BY The Screen Spy Team

Published 7 years ago

ARROW

Arrow — “Thanksgiving” — Pictured (L-R): Jack Moore as William Clayton, Emily Bett Rickards as Felicity Smoak, Stephen Amell as Oliver Queen, Paul Blackthorne as Quentin Lance, and Juliana Harkavy as Dinah Drake — Photo: Dan Power/The CW

 

ARROW “THANKSGIVING” REVIEW

 

BY JUSTIN CARTER

 

 

Thanksgiving is a holiday that’s gained notoriety as a time in which families go for one other’s throats over just about everything. (Christmas has the benefit of being able to distract everyone with gifts and snow from said throat-tearing.) In that way, it should come as no surprise that an episode of Arrow with the holiday title would feature Team Arrow bringing long simmering gripes to light and saying things they rather shouldn’t.

It’s all Oliver’s fault, in a way. FBI Agent Watson finally does what she’s been promising to do for weeks and straight up arrests Oliver for his tenure as the Green Arrow, in broad daylight in front of hundreds of cameras. His arrest extremely public, Oliver figures that it’s best to actually wait things out in order to continue avoiding suspicion, while the Team has to deal with Cayden James and Black Siren stealing components to make a powerful bomb. Furthermore, Oliver finds out about Diggle’s condition, which actually worsens thanks to Curtis’ experimental drug; Felicity’s not too happy about Curtis making said experimental drug; and Oliver gets arraigned and faces trial in a few months. This episode is the poster child for the phrase “everything happens so much,” and while there are moments that could do with more room to breathe, or establish foundation, it all mostly hangs together.
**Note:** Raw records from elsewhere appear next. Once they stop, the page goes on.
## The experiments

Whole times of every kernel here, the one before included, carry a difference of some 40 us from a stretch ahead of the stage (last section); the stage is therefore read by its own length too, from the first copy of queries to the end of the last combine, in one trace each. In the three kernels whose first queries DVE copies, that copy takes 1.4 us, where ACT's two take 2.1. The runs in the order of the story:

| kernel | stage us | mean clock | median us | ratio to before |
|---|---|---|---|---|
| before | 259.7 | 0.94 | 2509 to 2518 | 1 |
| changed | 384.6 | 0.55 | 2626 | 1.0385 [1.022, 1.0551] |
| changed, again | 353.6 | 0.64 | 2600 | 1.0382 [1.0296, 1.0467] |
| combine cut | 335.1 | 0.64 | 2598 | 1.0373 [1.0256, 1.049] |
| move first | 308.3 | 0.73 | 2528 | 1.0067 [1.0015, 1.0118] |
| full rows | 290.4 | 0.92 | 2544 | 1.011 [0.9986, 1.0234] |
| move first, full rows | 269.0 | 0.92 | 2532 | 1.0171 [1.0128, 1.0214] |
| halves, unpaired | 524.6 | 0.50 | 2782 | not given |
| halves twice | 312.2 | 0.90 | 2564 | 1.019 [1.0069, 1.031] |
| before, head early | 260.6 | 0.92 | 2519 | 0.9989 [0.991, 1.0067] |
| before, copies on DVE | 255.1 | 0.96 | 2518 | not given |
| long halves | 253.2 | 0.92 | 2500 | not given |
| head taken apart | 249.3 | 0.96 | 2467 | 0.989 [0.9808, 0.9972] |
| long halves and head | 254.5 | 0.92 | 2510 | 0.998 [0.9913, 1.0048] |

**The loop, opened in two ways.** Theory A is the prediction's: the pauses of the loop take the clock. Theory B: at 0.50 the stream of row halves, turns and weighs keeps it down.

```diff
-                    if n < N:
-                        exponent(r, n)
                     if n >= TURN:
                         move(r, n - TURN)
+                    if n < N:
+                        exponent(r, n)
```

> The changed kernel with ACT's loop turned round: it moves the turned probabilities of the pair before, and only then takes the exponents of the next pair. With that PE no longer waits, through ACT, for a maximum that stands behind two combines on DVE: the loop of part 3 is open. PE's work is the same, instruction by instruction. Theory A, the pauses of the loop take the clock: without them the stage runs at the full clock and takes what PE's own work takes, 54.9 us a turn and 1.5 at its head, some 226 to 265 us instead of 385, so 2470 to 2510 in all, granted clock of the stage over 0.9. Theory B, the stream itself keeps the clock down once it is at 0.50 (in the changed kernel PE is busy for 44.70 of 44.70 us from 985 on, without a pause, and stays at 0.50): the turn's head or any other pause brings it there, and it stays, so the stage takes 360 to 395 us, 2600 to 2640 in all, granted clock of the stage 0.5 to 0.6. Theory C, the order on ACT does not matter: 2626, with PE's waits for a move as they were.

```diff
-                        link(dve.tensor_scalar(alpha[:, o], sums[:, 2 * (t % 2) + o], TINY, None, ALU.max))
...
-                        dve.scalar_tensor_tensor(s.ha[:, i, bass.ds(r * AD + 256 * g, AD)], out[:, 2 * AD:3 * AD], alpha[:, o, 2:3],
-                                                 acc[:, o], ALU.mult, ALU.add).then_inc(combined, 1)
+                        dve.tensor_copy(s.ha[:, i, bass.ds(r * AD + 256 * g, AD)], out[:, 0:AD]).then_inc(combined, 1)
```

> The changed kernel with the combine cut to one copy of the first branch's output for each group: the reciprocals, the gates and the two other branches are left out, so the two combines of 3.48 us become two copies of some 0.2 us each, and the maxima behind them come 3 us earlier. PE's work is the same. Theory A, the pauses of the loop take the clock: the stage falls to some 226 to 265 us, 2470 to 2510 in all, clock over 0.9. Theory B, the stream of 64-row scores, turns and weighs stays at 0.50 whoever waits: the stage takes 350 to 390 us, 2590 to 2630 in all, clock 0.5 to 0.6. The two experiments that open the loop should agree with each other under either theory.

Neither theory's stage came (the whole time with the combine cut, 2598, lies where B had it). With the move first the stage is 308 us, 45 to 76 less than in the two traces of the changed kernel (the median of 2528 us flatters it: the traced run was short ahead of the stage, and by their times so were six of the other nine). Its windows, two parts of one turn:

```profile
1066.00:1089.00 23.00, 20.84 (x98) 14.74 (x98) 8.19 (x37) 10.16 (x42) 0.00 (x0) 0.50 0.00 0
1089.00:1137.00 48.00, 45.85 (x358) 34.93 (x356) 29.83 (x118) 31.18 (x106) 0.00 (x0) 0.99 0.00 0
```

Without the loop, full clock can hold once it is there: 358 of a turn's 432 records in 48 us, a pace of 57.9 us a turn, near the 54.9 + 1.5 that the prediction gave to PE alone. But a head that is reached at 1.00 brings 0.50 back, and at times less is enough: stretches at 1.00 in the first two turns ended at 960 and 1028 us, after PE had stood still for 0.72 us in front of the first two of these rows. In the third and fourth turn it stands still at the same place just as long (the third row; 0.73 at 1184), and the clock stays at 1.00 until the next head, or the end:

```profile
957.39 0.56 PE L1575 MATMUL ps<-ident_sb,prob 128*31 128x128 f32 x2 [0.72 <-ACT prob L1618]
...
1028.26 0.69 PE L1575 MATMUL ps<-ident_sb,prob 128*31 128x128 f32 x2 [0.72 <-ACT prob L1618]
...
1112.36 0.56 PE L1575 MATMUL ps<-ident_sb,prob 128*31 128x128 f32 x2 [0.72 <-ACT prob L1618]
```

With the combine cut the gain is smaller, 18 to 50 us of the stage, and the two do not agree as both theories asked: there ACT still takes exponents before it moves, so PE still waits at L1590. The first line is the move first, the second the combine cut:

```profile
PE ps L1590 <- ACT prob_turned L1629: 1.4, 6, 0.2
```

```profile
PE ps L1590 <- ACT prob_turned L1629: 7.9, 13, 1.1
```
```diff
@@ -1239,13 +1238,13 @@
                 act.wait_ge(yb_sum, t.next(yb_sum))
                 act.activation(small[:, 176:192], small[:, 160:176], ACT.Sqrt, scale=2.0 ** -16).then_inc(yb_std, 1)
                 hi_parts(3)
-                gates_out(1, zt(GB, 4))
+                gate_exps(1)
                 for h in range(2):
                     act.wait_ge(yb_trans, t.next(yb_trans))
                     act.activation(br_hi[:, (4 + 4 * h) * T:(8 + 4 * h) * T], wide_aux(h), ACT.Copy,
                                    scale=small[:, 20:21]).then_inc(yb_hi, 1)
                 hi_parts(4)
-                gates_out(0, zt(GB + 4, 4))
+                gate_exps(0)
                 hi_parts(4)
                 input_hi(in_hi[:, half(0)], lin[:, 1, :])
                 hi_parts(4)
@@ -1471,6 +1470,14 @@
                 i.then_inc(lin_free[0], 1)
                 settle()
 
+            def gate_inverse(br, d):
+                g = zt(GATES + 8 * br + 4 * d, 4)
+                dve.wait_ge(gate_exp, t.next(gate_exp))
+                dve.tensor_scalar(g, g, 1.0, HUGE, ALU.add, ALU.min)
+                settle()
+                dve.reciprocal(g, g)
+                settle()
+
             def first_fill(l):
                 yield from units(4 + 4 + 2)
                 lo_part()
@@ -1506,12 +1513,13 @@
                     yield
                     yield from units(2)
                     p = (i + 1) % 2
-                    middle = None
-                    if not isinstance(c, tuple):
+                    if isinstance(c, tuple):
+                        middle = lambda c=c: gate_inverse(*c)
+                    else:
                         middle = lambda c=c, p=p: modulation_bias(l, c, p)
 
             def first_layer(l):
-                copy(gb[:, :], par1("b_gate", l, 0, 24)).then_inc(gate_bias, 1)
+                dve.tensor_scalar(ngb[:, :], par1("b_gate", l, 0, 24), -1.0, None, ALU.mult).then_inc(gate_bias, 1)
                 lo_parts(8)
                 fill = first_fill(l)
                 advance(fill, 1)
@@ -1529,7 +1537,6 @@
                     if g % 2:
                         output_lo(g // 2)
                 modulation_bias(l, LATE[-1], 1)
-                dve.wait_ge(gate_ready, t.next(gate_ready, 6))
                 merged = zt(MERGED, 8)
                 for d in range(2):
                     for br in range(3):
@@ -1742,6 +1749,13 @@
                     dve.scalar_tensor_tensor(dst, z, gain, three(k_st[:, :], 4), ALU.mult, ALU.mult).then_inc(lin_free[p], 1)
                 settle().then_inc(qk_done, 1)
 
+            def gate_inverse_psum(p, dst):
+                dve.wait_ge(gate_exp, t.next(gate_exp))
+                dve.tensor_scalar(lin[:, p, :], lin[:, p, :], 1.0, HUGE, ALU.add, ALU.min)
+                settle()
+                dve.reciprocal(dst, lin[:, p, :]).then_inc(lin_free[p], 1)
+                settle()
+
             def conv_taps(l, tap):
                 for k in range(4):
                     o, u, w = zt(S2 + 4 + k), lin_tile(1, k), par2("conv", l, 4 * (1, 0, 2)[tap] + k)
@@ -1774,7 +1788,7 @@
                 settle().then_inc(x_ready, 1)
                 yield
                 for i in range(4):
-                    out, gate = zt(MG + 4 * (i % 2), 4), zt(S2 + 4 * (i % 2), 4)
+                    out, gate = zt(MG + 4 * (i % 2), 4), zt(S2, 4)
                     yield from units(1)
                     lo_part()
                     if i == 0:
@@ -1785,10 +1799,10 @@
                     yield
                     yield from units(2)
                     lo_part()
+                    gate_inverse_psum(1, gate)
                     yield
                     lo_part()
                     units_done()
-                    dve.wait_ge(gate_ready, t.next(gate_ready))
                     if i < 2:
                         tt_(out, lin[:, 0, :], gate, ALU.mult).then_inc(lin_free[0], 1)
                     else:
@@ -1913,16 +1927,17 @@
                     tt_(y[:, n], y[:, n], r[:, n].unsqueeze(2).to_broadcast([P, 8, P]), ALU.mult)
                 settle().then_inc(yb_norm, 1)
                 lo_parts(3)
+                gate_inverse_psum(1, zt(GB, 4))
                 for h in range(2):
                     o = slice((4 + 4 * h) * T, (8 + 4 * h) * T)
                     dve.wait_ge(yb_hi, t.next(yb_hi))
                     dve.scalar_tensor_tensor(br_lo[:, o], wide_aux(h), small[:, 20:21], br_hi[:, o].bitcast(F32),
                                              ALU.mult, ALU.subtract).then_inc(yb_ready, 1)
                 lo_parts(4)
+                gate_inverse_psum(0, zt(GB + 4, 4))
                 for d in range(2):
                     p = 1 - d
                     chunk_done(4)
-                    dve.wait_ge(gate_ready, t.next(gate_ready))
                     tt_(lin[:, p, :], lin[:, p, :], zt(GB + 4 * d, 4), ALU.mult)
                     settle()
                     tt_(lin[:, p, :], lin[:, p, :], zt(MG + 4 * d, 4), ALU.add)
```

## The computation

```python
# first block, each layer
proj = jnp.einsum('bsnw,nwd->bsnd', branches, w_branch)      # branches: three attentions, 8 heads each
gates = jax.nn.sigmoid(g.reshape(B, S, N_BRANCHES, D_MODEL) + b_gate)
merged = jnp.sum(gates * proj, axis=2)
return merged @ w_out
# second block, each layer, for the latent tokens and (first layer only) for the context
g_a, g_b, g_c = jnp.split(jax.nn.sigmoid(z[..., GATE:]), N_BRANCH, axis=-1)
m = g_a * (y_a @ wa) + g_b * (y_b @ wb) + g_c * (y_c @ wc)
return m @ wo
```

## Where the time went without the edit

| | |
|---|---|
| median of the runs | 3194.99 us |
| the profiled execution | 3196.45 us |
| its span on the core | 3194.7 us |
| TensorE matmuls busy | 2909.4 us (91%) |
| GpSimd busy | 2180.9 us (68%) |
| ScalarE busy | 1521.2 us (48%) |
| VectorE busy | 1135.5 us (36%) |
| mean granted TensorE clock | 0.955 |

Character dynamics have largely driven last and this season of Arrow, so in a way, “Thanksgiving” is very fitting in the characters that it decides to pair together for their own mini-stories. These pairings aren’t anything we haven’t seen before — Diggle & Oliver, Felicity & Curtis, Lance & Dinah –but the festivities and history between each makes their grievances relatively fresh. The only one that doesn’t really work in the general sense is Felicity and Curtis’ hostility; he’s upset at her for grilling him about giving Diggle their experimental tech, which dovetails into some resentment about how she’s just pulled him into the startup game with no real consideration for him. This is one of those stories that feels like it needs some preparation first. There’s still barely any real definition of what their startup really is, so it just comes across as a pipe dream, currently…just a pipe dream currently $5 million short, since Felicity used it to get her boyfriend out of jail.

Fortunately, the other dynamics work. Case in point, when Oliver gives Diggle grief for keeping his health problems a secret, Diggle points out that the two men have put the Queen family over Diggle’s during this mantle change. Oliver, in turn, pulls the ultimate Mom Line on a man who is easily four or five years older than him — ”I’m not mad, I’m just disappointed.”
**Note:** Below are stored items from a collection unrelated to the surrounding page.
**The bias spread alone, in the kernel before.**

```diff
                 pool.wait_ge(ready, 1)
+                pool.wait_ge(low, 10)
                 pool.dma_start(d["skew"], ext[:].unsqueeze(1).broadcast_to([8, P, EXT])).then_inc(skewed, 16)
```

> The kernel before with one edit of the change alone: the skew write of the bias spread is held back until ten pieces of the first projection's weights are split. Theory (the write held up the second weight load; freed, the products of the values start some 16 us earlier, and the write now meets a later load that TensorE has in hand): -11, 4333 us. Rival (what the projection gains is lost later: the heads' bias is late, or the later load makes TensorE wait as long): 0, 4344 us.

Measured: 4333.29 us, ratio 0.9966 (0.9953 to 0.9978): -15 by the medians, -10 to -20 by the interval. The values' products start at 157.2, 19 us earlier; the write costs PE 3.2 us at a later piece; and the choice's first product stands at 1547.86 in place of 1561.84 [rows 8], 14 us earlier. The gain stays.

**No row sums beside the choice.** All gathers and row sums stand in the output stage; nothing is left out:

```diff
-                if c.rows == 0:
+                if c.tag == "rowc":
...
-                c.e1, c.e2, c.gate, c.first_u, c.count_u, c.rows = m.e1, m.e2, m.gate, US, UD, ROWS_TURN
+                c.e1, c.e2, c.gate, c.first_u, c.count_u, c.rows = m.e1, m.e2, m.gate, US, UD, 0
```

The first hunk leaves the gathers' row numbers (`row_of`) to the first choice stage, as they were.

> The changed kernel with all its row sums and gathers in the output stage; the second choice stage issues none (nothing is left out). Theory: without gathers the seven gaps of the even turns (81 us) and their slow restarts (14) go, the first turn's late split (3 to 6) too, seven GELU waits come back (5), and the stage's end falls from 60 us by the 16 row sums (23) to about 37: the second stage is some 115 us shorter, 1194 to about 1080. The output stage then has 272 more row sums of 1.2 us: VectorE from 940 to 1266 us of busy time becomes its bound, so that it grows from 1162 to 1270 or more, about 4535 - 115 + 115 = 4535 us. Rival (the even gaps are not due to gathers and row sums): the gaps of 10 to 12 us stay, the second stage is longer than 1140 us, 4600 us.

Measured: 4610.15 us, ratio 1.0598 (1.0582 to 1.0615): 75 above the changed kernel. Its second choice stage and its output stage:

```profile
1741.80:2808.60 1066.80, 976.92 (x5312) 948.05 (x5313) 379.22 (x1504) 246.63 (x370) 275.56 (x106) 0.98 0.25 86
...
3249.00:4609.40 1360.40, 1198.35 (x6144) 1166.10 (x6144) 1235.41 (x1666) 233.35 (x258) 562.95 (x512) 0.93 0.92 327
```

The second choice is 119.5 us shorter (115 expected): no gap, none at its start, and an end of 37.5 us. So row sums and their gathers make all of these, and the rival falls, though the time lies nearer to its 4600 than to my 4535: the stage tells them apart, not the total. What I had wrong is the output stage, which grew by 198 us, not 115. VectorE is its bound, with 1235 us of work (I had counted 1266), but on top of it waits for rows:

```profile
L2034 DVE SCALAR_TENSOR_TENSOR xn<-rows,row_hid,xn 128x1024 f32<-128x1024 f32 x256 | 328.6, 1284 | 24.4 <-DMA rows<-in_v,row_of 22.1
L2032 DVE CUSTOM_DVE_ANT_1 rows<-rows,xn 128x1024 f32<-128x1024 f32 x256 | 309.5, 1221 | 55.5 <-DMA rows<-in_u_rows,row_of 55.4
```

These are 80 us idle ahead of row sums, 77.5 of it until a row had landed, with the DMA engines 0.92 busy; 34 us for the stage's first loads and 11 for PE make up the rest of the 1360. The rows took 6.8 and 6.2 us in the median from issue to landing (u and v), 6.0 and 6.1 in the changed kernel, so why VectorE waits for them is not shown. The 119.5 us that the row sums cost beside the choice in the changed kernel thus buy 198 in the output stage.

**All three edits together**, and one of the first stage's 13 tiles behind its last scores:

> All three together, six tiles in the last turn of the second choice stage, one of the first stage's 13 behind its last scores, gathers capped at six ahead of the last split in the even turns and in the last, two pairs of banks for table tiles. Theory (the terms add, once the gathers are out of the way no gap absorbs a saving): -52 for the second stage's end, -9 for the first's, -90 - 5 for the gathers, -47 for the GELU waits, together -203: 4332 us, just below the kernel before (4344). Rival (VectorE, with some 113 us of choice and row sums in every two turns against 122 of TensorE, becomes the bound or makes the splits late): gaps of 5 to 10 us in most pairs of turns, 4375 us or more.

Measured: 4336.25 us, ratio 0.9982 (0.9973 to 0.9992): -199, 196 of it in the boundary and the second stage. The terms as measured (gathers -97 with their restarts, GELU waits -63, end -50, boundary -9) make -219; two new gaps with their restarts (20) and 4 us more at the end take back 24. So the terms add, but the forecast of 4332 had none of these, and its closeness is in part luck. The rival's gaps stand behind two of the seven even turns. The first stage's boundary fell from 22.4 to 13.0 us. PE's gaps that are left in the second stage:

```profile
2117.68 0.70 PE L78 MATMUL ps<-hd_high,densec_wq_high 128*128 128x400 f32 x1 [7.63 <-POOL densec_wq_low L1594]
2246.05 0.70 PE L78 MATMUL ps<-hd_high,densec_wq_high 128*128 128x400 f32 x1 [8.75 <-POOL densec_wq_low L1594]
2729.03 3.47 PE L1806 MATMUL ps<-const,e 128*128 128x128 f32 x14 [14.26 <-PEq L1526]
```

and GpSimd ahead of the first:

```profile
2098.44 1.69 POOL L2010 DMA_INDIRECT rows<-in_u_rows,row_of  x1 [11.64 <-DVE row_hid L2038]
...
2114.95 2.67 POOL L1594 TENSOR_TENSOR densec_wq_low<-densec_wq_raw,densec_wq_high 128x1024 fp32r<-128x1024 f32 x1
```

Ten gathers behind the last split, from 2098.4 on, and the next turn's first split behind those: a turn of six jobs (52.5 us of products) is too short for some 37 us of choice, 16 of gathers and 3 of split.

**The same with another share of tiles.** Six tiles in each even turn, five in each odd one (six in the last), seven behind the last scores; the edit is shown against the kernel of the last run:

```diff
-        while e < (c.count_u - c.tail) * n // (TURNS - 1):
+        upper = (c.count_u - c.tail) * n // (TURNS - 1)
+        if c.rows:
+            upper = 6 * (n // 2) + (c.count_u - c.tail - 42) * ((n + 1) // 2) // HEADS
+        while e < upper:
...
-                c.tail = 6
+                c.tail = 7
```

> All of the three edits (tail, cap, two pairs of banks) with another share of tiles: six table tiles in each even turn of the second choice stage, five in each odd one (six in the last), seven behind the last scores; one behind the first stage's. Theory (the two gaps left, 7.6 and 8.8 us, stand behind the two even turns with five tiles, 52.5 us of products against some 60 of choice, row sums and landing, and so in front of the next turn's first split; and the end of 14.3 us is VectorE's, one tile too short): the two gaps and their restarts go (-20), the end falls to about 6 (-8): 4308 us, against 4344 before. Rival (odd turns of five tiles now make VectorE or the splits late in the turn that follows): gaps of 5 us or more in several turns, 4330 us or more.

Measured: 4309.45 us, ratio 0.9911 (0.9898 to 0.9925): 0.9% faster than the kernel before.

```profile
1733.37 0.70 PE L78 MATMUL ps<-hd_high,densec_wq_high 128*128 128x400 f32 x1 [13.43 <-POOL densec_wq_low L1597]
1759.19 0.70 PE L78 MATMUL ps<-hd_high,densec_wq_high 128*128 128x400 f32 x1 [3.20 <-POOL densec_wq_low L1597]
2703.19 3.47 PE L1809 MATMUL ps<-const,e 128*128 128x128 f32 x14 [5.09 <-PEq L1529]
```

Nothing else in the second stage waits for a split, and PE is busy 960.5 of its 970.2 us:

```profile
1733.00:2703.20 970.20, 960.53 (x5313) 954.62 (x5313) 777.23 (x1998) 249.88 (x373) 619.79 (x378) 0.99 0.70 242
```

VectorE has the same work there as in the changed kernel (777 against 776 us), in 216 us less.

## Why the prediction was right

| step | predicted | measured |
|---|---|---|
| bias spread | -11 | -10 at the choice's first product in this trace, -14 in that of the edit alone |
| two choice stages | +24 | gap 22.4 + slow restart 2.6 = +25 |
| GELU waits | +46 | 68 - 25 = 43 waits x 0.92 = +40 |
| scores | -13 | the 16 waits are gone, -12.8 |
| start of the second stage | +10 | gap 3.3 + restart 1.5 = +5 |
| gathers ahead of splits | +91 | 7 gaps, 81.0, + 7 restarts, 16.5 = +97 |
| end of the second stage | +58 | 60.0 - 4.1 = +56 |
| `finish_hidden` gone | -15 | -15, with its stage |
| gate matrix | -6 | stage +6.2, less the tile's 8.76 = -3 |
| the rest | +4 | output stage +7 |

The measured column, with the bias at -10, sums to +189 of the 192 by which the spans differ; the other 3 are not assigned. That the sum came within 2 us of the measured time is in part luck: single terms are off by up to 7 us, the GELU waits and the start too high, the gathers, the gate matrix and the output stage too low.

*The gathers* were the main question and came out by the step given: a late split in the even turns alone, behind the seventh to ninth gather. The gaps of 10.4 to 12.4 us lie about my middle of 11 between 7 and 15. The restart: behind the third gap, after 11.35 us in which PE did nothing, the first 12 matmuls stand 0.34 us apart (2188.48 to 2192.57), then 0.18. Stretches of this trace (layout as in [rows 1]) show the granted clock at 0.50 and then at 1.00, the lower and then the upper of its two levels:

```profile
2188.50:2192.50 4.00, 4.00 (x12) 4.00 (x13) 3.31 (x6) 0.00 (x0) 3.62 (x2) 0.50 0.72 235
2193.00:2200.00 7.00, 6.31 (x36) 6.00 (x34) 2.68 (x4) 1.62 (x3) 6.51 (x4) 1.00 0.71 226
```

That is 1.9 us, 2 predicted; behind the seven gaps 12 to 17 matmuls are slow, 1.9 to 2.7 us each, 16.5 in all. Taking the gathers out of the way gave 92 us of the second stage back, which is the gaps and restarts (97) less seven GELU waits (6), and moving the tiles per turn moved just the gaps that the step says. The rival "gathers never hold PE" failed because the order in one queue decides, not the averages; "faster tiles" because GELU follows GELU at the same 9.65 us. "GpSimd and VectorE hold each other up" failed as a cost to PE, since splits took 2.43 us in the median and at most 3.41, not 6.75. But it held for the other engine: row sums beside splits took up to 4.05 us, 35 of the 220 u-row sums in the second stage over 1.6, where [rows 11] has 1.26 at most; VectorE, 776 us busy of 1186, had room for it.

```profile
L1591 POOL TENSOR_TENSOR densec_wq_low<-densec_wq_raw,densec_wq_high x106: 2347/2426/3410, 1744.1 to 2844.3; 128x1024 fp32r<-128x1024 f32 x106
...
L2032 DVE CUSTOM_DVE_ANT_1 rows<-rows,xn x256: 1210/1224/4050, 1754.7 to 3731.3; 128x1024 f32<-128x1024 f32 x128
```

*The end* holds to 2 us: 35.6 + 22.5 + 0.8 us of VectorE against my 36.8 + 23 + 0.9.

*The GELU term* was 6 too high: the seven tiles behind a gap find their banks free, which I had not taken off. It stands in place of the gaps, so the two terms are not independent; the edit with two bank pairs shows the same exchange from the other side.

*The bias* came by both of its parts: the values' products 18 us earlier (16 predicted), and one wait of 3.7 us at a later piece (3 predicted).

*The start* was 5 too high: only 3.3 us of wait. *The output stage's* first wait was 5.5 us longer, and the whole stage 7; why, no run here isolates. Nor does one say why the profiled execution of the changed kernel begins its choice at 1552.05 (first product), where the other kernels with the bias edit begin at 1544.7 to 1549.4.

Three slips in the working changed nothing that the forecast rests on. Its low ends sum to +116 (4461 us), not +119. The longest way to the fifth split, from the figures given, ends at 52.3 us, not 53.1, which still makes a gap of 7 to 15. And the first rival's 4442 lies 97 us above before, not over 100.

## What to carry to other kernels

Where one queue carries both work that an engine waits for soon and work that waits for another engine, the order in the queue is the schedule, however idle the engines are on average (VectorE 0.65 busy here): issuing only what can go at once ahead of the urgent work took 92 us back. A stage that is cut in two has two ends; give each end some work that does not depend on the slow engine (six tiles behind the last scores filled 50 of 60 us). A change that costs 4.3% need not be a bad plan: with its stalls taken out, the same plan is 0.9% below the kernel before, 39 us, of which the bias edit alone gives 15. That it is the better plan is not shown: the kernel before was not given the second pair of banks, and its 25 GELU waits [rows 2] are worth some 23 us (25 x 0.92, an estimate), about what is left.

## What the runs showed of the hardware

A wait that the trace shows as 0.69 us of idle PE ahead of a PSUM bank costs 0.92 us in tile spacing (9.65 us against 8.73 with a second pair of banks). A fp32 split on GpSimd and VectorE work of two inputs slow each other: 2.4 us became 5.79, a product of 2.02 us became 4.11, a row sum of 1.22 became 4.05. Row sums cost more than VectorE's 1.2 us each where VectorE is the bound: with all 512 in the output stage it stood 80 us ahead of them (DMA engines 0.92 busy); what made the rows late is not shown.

It’s not hard to see how Dig would be right in saying that, nor is it hard to see that he took up the Green Arrow mantle because of his alt-reality version during last year’s crossover. That fantasy world gave him more of a sense of agency and purpose than being Spartan or a soldier did, and to him, the nerve damage and the threat of paralysis is small potatoes compared to being the Green Arrow. Power fantasies aside, though, Diggle is very clearly unable to continue on donning the hood and bow, so Oliver does what he only can do: he becomes the Green Arrow again! But as a part timer, so he’s not technically breaking his promise to William.

At the end of the day, being a superhero is still a fantasy that a lot of people have. There’s just something cool about being a guy with a bow and arrow that can swoop into danger and take out five bad guys with no effort, and that feeling is intensified if, like Oliver, you’ve got a team of equally awesome partners at your side. It’d be a fun life, but that also doesn’t win over everyone, which is how you end up in a situation wherein the Team beats up a bunch of James’ team (while they’re disguised as cops) and gets recorded on live video, spurring the city’s anti-vigilante act. So now, in addition to their weekly deluge of villains, the Team will have to not get shot and arrested by cops. Another day at the office.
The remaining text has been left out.